Read the records that follow and state how many lines hold "squares", adding nothing else.

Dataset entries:

Content starts

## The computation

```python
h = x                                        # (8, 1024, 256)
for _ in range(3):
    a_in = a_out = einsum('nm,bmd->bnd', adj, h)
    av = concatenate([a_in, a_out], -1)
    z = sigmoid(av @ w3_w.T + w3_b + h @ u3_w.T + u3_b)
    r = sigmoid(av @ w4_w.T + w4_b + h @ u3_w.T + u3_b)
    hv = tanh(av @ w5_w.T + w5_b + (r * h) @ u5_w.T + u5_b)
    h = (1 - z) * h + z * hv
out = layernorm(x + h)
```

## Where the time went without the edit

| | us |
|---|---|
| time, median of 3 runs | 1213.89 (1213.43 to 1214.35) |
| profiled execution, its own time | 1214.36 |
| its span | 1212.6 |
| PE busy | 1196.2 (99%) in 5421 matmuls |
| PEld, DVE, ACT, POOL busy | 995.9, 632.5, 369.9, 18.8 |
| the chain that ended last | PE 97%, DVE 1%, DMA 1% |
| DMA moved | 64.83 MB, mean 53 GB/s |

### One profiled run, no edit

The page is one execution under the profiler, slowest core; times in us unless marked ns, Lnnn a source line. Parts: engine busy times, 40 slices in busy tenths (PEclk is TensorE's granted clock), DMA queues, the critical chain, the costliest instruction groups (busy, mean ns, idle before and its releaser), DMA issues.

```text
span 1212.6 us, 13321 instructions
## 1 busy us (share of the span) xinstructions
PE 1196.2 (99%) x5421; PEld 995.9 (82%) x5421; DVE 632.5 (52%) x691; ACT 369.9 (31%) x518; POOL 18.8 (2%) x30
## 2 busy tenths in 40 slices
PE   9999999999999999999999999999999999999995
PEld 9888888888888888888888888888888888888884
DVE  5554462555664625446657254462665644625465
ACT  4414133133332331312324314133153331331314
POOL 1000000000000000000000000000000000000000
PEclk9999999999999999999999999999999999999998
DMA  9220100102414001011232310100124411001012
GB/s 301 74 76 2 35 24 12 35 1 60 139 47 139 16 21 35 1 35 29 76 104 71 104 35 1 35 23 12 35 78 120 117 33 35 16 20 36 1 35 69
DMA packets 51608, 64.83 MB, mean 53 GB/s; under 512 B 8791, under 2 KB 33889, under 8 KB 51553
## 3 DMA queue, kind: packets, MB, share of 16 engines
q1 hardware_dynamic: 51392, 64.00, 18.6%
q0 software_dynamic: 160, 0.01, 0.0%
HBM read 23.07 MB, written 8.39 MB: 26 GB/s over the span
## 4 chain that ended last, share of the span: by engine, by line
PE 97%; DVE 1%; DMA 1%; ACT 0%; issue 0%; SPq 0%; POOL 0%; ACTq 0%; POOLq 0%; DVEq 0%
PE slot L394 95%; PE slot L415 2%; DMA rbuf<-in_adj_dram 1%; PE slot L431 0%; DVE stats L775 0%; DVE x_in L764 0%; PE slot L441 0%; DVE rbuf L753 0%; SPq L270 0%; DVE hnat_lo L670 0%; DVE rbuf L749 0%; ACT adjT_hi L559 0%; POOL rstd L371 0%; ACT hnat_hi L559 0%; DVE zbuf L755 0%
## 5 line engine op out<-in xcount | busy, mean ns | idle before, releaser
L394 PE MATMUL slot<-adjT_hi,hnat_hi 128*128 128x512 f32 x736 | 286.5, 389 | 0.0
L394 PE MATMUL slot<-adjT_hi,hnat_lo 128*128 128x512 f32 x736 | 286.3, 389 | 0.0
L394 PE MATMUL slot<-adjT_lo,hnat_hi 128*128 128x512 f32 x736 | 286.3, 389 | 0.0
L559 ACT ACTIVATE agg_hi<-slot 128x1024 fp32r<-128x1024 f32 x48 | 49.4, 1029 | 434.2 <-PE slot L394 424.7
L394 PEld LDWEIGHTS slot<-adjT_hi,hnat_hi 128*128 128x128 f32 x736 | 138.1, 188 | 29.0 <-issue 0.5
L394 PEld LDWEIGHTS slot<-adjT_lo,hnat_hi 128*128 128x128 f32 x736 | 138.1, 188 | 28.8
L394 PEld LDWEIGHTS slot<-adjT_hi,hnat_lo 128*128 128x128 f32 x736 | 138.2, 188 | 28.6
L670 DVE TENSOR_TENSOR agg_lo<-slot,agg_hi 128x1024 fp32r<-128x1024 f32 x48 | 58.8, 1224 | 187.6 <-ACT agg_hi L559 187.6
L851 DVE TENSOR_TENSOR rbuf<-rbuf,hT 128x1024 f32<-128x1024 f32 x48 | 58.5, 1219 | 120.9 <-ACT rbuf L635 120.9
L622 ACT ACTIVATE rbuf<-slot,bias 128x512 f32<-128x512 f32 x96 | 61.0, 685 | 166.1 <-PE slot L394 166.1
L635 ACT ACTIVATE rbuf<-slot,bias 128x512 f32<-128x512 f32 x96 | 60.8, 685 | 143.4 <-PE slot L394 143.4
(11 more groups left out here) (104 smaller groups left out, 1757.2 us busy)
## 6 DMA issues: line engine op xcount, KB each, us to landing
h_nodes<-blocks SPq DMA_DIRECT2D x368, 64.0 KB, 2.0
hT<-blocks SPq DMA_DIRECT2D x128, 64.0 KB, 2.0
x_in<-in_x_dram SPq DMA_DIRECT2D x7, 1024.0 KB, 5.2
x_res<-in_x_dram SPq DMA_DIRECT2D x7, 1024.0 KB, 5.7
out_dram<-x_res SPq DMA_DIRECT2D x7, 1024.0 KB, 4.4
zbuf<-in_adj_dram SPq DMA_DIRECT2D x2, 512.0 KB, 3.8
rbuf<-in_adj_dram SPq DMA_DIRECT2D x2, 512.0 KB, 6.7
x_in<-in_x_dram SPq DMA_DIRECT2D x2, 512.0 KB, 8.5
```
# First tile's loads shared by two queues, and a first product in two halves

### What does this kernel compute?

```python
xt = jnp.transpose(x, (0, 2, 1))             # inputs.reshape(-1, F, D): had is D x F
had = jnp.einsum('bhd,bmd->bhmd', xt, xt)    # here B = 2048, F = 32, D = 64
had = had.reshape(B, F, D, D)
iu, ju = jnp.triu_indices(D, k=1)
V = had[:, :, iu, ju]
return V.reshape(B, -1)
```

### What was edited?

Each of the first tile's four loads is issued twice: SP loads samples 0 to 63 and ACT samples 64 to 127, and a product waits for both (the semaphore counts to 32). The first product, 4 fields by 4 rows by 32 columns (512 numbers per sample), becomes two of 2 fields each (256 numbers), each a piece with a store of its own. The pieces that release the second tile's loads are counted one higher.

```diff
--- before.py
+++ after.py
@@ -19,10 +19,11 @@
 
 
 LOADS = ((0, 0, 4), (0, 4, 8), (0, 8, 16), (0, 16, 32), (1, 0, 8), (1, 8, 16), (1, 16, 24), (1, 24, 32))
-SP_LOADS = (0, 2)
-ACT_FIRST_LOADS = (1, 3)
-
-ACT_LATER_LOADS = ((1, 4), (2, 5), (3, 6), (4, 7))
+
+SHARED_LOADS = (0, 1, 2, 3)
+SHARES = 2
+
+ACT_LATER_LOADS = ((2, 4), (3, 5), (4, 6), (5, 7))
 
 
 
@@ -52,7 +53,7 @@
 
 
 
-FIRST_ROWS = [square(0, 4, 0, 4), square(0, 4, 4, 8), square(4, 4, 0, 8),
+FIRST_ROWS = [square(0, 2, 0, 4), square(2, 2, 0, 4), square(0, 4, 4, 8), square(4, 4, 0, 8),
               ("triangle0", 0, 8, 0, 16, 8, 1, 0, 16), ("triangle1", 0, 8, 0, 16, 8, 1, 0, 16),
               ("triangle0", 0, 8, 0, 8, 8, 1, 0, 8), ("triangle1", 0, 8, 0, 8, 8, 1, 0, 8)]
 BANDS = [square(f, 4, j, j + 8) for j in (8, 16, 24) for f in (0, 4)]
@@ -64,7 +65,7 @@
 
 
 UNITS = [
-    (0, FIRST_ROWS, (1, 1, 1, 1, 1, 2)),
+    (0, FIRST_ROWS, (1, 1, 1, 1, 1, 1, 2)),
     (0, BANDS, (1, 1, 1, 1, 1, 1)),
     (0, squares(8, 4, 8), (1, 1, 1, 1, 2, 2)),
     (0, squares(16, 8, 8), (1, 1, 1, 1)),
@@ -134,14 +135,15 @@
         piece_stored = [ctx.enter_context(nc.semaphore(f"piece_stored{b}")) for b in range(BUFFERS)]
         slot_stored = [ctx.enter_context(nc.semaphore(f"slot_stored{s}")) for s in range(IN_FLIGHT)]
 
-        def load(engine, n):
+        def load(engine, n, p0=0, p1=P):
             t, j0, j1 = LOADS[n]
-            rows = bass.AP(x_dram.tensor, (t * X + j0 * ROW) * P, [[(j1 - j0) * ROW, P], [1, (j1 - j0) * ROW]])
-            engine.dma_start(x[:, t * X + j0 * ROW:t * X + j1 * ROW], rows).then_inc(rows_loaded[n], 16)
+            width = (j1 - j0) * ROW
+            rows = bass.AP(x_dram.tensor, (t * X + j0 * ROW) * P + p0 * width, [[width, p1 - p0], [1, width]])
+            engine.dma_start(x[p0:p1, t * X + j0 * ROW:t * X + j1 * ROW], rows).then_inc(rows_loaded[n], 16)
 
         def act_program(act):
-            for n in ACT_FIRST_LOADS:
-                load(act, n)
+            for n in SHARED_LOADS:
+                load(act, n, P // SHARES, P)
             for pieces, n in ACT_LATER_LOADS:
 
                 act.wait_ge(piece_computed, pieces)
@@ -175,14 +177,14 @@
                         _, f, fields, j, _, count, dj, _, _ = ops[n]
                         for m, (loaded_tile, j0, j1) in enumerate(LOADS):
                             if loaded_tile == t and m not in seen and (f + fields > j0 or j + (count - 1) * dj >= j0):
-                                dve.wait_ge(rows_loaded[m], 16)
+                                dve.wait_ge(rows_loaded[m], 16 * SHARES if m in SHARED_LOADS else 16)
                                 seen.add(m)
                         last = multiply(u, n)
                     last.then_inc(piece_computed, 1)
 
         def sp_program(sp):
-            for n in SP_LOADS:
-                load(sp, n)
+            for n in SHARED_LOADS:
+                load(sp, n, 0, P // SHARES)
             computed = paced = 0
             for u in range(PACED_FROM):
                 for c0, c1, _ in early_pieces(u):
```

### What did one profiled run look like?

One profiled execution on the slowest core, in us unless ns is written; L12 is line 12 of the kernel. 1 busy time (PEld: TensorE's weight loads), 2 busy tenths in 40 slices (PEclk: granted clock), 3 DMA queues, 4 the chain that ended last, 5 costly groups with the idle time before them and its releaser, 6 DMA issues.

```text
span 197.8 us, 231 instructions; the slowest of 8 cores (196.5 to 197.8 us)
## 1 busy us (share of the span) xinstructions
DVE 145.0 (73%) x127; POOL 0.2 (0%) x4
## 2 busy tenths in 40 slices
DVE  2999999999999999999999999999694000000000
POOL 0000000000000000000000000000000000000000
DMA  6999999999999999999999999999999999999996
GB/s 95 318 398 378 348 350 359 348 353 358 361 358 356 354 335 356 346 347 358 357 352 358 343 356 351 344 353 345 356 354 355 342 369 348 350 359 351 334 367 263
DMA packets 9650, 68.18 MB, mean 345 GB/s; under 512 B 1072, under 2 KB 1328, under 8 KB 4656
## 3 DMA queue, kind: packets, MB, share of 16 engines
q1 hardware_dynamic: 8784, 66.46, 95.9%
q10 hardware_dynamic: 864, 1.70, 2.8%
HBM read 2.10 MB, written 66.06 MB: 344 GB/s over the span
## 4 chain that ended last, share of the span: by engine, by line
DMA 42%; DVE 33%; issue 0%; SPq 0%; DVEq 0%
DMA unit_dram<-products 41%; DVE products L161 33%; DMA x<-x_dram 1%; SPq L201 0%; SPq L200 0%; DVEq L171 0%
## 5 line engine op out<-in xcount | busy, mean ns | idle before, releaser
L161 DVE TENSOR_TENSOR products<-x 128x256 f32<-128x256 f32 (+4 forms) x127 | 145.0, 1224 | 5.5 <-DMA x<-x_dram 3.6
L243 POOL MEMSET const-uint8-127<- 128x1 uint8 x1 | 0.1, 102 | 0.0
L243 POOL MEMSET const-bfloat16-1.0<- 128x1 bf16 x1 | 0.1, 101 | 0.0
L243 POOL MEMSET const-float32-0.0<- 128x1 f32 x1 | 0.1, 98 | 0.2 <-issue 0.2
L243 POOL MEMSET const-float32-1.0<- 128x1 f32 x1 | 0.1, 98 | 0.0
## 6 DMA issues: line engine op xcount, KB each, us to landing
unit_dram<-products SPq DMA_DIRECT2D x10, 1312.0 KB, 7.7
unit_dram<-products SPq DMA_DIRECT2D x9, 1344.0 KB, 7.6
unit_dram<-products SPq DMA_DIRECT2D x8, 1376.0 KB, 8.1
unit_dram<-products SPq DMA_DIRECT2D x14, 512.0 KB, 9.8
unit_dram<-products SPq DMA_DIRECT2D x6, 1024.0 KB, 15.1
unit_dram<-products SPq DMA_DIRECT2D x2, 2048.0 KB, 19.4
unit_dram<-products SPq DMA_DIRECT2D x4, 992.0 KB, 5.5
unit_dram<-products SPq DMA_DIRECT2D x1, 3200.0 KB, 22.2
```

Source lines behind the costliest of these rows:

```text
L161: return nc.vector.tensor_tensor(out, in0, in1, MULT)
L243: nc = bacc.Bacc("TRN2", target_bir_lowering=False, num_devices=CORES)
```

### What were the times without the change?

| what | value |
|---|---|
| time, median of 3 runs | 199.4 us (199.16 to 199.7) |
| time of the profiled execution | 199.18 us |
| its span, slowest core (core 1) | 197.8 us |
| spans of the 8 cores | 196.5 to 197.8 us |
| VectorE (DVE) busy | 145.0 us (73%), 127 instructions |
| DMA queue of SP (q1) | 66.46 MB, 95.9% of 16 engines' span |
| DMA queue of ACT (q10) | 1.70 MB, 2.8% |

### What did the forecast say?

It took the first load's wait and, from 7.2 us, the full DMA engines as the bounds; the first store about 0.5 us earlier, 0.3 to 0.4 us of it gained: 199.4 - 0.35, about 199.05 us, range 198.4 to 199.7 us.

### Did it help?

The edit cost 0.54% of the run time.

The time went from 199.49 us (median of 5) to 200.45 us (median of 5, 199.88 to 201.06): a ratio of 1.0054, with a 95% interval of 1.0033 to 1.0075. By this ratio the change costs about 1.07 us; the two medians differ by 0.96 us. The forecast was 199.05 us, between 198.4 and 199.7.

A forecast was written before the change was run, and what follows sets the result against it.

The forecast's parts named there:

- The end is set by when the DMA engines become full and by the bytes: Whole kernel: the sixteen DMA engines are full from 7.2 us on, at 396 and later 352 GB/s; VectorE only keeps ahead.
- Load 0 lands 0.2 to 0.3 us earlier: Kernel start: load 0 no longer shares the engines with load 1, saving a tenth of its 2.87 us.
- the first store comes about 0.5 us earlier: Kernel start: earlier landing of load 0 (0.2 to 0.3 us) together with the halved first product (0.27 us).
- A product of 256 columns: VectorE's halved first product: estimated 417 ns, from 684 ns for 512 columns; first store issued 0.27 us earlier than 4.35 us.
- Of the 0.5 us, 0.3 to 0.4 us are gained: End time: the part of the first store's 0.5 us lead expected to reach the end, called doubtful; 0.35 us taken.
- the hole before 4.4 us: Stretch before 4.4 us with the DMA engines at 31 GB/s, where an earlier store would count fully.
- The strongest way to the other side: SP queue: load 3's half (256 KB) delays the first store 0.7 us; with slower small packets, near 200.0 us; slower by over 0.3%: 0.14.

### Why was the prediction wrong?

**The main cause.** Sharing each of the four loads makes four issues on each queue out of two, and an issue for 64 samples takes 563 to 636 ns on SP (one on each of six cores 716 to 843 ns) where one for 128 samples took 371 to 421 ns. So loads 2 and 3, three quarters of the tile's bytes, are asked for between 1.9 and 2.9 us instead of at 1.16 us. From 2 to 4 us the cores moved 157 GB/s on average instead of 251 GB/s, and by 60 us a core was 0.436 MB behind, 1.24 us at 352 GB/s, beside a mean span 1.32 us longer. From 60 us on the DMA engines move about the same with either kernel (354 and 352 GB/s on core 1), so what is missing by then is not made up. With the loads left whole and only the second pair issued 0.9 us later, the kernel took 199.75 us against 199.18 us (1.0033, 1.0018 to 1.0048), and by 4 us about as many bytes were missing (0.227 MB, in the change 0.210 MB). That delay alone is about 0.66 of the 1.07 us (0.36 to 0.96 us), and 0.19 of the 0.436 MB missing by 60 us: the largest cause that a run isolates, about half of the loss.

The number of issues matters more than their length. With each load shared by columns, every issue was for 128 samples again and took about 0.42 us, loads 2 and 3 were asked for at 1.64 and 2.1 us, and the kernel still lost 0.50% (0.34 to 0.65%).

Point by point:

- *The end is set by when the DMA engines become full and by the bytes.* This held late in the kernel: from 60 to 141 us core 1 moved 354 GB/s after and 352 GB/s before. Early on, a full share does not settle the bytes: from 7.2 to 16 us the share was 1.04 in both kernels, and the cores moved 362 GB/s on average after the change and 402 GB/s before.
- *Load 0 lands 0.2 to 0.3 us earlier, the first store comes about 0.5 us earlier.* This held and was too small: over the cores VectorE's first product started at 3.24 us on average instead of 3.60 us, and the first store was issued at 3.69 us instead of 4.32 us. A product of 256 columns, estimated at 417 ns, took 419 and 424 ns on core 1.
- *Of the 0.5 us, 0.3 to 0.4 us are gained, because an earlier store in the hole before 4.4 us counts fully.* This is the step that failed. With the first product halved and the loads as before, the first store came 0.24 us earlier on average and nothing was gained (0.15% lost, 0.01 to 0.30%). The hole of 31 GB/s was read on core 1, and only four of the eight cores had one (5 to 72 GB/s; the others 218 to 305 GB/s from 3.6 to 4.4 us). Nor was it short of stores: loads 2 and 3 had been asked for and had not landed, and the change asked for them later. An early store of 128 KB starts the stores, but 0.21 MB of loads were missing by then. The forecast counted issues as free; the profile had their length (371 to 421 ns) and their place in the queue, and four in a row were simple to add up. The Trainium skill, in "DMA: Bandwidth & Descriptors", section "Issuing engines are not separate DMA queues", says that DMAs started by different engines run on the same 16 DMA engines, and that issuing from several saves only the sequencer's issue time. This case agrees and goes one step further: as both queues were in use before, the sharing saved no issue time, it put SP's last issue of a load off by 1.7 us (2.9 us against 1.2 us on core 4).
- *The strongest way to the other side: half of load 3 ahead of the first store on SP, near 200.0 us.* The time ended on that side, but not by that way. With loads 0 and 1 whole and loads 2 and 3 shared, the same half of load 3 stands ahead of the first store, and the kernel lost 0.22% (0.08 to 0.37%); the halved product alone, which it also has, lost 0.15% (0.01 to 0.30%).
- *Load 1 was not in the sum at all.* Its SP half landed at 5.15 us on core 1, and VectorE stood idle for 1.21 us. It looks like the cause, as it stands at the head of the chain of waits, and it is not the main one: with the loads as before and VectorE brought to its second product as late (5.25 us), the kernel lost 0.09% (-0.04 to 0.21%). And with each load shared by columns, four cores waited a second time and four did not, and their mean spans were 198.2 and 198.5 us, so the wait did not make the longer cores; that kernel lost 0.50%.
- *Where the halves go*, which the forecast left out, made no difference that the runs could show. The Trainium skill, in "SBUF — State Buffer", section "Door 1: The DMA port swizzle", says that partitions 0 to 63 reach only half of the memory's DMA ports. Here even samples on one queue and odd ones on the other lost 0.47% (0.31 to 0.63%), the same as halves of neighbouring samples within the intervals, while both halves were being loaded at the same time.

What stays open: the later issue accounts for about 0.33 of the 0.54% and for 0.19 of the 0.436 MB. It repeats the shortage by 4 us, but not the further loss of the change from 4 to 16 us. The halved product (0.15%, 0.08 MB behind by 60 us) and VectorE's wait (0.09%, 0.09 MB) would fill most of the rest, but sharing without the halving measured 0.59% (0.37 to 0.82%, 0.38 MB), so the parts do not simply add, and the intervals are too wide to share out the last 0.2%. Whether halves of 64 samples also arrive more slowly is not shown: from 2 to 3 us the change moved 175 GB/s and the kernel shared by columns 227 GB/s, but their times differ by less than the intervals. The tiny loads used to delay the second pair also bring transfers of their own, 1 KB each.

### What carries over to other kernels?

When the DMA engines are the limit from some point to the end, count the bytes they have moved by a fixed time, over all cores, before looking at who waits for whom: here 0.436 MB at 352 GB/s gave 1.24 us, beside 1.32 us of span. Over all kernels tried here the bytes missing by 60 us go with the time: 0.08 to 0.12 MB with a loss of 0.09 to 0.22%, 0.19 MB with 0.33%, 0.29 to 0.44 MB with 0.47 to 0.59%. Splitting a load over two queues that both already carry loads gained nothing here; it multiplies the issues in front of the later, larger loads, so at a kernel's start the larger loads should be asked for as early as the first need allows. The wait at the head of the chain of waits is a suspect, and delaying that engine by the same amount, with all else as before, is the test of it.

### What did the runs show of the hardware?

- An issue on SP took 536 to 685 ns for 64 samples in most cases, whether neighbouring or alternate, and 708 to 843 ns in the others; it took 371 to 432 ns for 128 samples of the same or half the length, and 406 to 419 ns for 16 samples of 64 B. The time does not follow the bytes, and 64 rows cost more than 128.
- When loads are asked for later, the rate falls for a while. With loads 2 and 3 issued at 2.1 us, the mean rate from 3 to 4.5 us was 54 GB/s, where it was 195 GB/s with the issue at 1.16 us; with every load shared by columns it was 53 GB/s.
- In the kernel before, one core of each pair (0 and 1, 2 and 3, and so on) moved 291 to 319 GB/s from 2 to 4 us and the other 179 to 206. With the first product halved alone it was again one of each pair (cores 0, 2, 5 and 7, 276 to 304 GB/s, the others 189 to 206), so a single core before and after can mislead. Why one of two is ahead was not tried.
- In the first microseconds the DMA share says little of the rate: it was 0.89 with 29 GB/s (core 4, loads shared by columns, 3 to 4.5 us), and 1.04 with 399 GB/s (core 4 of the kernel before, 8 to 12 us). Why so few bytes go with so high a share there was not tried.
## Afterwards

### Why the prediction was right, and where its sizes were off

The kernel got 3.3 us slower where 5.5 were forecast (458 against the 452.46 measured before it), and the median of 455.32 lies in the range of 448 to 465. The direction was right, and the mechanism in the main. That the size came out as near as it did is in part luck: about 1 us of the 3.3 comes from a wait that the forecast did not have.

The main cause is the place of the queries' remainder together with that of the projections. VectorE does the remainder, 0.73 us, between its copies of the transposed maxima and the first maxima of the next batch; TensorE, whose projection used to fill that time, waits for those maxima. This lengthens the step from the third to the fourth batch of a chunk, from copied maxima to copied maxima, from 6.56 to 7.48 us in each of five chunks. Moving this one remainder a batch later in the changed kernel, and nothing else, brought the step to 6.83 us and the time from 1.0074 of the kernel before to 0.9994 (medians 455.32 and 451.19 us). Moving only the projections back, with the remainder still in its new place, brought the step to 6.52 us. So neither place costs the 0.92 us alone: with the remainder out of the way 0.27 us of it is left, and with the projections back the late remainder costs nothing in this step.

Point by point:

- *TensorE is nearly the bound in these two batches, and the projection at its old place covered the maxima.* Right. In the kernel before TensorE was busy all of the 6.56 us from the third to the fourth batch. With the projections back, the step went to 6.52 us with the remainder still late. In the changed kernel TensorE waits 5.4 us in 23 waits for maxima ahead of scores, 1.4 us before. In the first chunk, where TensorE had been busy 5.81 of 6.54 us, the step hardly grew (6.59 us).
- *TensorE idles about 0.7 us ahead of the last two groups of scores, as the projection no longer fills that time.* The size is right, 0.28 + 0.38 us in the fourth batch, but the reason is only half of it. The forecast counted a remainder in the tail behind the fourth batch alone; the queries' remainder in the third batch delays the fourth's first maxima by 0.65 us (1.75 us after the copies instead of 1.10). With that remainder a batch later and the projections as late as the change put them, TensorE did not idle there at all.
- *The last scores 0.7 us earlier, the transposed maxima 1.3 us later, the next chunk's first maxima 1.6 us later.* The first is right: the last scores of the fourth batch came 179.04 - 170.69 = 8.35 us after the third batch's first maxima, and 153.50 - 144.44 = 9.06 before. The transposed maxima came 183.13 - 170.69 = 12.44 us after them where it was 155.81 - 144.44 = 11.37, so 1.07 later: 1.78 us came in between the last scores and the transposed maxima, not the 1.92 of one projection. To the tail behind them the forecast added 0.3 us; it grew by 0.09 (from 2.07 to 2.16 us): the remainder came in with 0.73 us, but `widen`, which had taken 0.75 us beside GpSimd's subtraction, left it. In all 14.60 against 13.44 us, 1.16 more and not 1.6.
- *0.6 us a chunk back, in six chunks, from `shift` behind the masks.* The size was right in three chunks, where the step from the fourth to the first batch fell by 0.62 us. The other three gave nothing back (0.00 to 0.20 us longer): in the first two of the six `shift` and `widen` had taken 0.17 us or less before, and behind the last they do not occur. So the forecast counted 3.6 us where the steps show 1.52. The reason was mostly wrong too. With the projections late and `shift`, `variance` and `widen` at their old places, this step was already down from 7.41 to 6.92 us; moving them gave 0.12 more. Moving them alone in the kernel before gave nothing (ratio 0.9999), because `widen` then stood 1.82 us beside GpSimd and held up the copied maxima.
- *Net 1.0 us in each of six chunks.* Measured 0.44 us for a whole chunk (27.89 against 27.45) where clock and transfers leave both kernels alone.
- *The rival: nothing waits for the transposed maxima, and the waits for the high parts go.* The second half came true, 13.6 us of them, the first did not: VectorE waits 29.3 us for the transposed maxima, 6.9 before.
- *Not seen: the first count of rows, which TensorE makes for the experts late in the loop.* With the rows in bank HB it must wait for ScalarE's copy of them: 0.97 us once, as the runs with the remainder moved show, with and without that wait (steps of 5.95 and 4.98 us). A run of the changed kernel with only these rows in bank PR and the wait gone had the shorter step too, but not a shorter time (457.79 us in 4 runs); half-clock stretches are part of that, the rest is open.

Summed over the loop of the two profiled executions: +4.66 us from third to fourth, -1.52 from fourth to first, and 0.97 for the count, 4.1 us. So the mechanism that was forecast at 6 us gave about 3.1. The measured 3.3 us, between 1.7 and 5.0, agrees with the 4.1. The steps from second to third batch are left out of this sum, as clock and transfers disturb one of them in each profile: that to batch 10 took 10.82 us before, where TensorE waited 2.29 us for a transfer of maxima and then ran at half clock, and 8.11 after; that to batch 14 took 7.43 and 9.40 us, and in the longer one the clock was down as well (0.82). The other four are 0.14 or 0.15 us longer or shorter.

Content ends

RESPONSE BELOW: 2